▶ **WORK TO BE COMPLETED**:
The answer should contain every entry below, copied exactly.

Dataset entries:
▬▬▬

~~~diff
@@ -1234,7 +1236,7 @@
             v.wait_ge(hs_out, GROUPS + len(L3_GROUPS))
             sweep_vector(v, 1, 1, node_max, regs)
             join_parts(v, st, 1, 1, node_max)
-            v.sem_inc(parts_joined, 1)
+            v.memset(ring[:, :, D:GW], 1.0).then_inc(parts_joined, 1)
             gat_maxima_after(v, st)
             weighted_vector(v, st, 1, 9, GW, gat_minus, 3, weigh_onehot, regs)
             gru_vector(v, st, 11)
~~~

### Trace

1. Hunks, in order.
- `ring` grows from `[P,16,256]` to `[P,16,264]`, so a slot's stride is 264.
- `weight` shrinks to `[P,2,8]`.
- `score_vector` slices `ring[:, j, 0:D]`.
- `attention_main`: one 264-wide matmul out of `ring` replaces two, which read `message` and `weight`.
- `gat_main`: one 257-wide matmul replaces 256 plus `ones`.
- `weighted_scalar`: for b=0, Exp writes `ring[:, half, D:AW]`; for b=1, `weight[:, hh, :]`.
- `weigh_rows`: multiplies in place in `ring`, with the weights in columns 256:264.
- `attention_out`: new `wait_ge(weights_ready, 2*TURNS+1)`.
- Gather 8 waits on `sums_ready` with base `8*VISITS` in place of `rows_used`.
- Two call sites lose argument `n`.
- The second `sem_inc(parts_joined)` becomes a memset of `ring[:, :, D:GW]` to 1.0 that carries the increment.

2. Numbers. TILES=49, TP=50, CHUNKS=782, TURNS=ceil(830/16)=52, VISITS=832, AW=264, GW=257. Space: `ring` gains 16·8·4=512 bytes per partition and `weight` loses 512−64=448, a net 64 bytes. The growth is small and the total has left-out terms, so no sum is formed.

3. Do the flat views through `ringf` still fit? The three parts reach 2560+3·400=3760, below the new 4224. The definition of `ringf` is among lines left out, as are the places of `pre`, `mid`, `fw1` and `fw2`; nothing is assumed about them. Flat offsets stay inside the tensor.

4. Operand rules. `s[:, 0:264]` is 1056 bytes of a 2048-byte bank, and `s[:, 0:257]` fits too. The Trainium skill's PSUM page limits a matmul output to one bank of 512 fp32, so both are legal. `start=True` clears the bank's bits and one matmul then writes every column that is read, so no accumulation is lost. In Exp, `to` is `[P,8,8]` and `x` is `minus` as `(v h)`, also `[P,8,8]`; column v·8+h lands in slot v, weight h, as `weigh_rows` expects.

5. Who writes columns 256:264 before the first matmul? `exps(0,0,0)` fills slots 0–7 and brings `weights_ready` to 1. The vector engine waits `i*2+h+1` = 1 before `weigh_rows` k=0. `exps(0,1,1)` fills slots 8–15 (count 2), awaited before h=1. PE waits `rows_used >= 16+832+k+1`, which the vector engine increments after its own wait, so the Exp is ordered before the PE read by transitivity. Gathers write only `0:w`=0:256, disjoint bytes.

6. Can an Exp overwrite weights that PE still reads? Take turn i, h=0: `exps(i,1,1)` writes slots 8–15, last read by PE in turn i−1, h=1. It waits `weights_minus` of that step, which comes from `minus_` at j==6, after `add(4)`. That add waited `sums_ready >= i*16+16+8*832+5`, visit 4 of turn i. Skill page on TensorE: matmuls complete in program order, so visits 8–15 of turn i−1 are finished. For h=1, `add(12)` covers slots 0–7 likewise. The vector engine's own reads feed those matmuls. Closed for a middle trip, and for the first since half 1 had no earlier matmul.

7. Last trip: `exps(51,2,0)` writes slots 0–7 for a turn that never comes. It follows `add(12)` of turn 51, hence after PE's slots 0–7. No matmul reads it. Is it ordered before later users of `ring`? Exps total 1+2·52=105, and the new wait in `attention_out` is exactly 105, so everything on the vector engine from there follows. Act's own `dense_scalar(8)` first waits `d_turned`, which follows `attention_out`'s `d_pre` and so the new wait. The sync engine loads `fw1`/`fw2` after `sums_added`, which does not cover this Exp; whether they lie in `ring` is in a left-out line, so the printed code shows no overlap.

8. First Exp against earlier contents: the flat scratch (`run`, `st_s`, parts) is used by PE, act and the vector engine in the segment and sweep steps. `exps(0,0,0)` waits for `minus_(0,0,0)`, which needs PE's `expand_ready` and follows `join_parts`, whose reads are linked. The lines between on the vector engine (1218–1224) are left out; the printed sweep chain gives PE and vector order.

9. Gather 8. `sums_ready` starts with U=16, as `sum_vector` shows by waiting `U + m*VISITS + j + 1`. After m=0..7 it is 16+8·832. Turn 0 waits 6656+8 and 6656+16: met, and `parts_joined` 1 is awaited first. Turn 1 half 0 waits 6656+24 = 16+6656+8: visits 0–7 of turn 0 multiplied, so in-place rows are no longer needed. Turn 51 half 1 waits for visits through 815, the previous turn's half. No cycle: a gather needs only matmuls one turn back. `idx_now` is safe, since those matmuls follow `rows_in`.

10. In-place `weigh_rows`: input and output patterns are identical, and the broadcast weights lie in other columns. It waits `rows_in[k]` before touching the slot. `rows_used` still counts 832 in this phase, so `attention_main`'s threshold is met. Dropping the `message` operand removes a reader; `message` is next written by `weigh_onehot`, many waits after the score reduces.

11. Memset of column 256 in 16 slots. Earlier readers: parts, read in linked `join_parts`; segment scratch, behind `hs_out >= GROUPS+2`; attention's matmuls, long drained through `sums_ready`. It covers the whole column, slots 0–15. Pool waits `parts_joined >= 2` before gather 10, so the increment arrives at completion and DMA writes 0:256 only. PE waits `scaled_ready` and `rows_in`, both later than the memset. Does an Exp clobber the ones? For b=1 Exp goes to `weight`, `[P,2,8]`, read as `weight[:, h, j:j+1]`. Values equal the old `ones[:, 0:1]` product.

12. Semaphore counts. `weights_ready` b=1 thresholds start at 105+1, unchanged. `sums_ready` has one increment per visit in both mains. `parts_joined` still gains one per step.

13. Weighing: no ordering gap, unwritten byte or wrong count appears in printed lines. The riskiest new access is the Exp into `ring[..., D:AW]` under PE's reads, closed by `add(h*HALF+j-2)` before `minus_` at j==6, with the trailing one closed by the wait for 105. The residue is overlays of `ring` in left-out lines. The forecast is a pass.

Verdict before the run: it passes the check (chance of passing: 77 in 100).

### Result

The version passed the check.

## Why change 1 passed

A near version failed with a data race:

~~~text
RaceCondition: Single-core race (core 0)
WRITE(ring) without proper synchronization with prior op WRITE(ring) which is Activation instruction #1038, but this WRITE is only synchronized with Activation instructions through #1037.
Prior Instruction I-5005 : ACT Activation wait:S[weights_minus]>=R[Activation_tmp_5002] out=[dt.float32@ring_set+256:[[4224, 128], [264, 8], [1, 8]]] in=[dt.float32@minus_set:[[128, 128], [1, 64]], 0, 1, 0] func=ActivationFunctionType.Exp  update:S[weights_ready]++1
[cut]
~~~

▬▬▬

▶ **RESULT OF THIS EXERCISE**:
~~~diff
@@ -1234,7 +1236,7 @@
             v.wait_ge(hs_out, GROUPS + len(L3_GROUPS))
             sweep_vector(v, 1, 1, node_max, regs)
             join_parts(v, st, 1, 1, node_max)
-            v.sem_inc(parts_joined, 1)
+            v.memset(ring[:, :, D:GW], 1.0).then_inc(parts_joined, 1)
             gat_maxima_after(v, st)
             weighted_vector(v, st, 1, 9, GW, gat_minus, 3, weigh_onehot, regs)
             gru_vector(v, st, 11)
~~~

### Trace

1. Hunks, in order.
- `ring` grows from `[P,16,256]` to `[P,16,264]`, so a slot's stride is 264.
- `weight` shrinks to `[P,2,8]`.
- `score_vector` slices `ring[:, j, 0:D]`.
- `attention_main`: one 264-wide matmul out of `ring` replaces two, which read `message` and `weight`.
- `gat_main`: one 257-wide matmul replaces 256 plus `ones`.
- `weighted_scalar`: for b=0, Exp writes `ring[:, half, D:AW]`; for b=1, `weight[:, hh, :]`.
- `weigh_rows`: multiplies in place in `ring`, with the weights in columns 256:264.
- `attention_out`: new `wait_ge(weights_ready, 2*TURNS+1)`.
- Gather 8 waits on `sums_ready` with base `8*VISITS` in place of `rows_used`.
- Two call sites lose argument `n`.
- The second `sem_inc(parts_joined)` becomes a memset of `ring[:, :, D:GW]` to 1.0 that carries the increment.

2. Numbers. TILES=49, TP=50, CHUNKS=782, TURNS=ceil(830/16)=52, VISITS=832, AW=264, GW=257. Space: `ring` gains 16·8·4=512 bytes per partition and `weight` loses 512−64=448, a net 64 bytes. The growth is small and the total has left-out terms, so no sum is formed.

3. Do the flat views through `ringf` still fit? The three parts reach 2560+3·400=3760, below the new 4224. The definition of `ringf` is among lines left out, as are the places of `pre`, `mid`, `fw1` and `fw2`; nothing is assumed about them. Flat offsets stay inside the tensor.

4. Operand rules. `s[:, 0:264]` is 1056 bytes of a 2048-byte bank, and `s[:, 0:257]` fits too. The Trainium skill's PSUM page limits a matmul output to one bank of 512 fp32, so both are legal. `start=True` clears the bank's bits and one matmul then writes every column that is read, so no accumulation is lost. In Exp, `to` is `[P,8,8]` and `x` is `minus` as `(v h)`, also `[P,8,8]`; column v·8+h lands in slot v, weight h, as `weigh_rows` expects.

5. Who writes columns 256:264 before the first matmul? `exps(0,0,0)` fills slots 0–7 and brings `weights_ready` to 1. The vector engine waits `i*2+h+1` = 1 before `weigh_rows` k=0. `exps(0,1,1)` fills slots 8–15 (count 2), awaited before h=1. PE waits `rows_used >= 16+832+k+1`, which the vector engine increments after its own wait, so the Exp is ordered before the PE read by transitivity. Gathers write only `0:w`=0:256, disjoint bytes.

6. Can an Exp overwrite weights that PE still reads? Take turn i, h=0: `exps(i,1,1)` writes slots 8–15, last read by PE in turn i−1, h=1. It waits `weights_minus` of that step, which comes from `minus_` at j==6, after `add(4)`. That add waited `sums_ready >= i*16+16+8*832+5`, visit 4 of turn i. Skill page on TensorE: matmuls complete in program order, so visits 8–15 of turn i−1 are finished. For h=1, `add(12)` covers slots 0–7 likewise. The vector engine's own reads feed those matmuls. Closed for a middle trip, and for the first since half 1 had no earlier matmul.

7. Last trip: `exps(51,2,0)` writes slots 0–7 for a turn that never comes. It follows `add(12)` of turn 51, hence after PE's slots 0–7. No matmul reads it. Is it ordered before later users of `ring`? Exps total 1+2·52=105, and the new wait in `attention_out` is exactly 105, so everything on the vector engine from there follows. Act's own `dense_scalar(8)` first waits `d_turned`, which follows `attention_out`'s `d_pre` and so the new wait. The sync engine loads `fw1`/`fw2` after `sums_added`, which does not cover this Exp; whether they lie in `ring` is in a left-out line, so the printed code shows no overlap.

8. First Exp against earlier contents: the flat scratch (`run`, `st_s`, parts) is used by PE, act and the vector engine in the segment and sweep steps. `exps(0,0,0)` waits for `minus_(0,0,0)`, which needs PE's `expand_ready` and follows `join_parts`, whose reads are linked. The lines between on the vector engine (1218–1224) are left out; the printed sweep chain gives PE and vector order.

9. Gather 8. `sums_ready` starts with U=16, as `sum_vector` shows by waiting `U + m*VISITS + j + 1`. After m=0..7 it is 16+8·832. Turn 0 waits 6656+8 and 6656+16: met, and `parts_joined` 1 is awaited first. Turn 1 half 0 waits 6656+24 = 16+6656+8: visits 0–7 of turn 0 multiplied, so in-place rows are no longer needed. Turn 51 half 1 waits for visits through 815, the previous turn's half. No cycle: a gather needs only matmuls one turn back. `idx_now` is safe, since those matmuls follow `rows_in`.

10. In-place `weigh_rows`: input and output patterns are identical, and the broadcast weights lie in other columns. It waits `rows_in[k]` before touching the slot. `rows_used` still counts 832 in this phase, so `attention_main`'s threshold is met. Dropping the `message` operand removes a reader; `message` is next written by `weigh_onehot`, many waits after the score reduces.

11. Memset of column 256 in 16 slots. Earlier readers: parts, read in linked `join_parts`; segment scratch, behind `hs_out >= GROUPS+2`; attention's matmuls, long drained through `sums_ready`. It covers the whole column, slots 0–15. Pool waits `parts_joined >= 2` before gather 10, so the increment arrives at completion and DMA writes 0:256 only. PE waits `scaled_ready` and `rows_in`, both later than the memset. Does an Exp clobber the ones? For b=1 Exp goes to `weight`, `[P,2,8]`, read as `weight[:, h, j:j+1]`. Values equal the old `ones[:, 0:1]` product.

12. Semaphore counts. `weights_ready` b=1 thresholds start at 105+1, unchanged. `sums_ready` has one increment per visit in both mains. `parts_joined` still gains one per step.

13. Weighing: no ordering gap, unwritten byte or wrong count appears in printed lines. The riskiest new access is the Exp into `ring[..., D:AW]` under PE's reads, closed by `add(h*HALF+j-2)` before `minus_` at j==6, with the trailing one closed by the wait for 105. The residue is overlays of `ring` in left-out lines. The forecast is a pass.

Verdict before the run: it passes the check (chance of passing: 77 in 100).

### Result

The version passed the check.

## Why change 1 passed

A near version failed with a data race:

~~~text
RaceCondition: Single-core race (core 0)
WRITE(ring) without proper synchronization with prior op WRITE(ring) which is Activation instruction #1038, but this WRITE is only synchronized with Activation instructions through #1037.
Prior Instruction I-5005 : ACT Activation wait:S[weights_minus]>=R[Activation_tmp_5002] out=[dt.float32@ring_set+256:[[4224, 128], [264, 8], [1, 8]]] in=[dt.float32@minus_set:[[128, 128], [1, 64]], 0, 1, 0] func=ActivationFunctionType.Exp  update:S[weights_ready]++1
[cut]
~~~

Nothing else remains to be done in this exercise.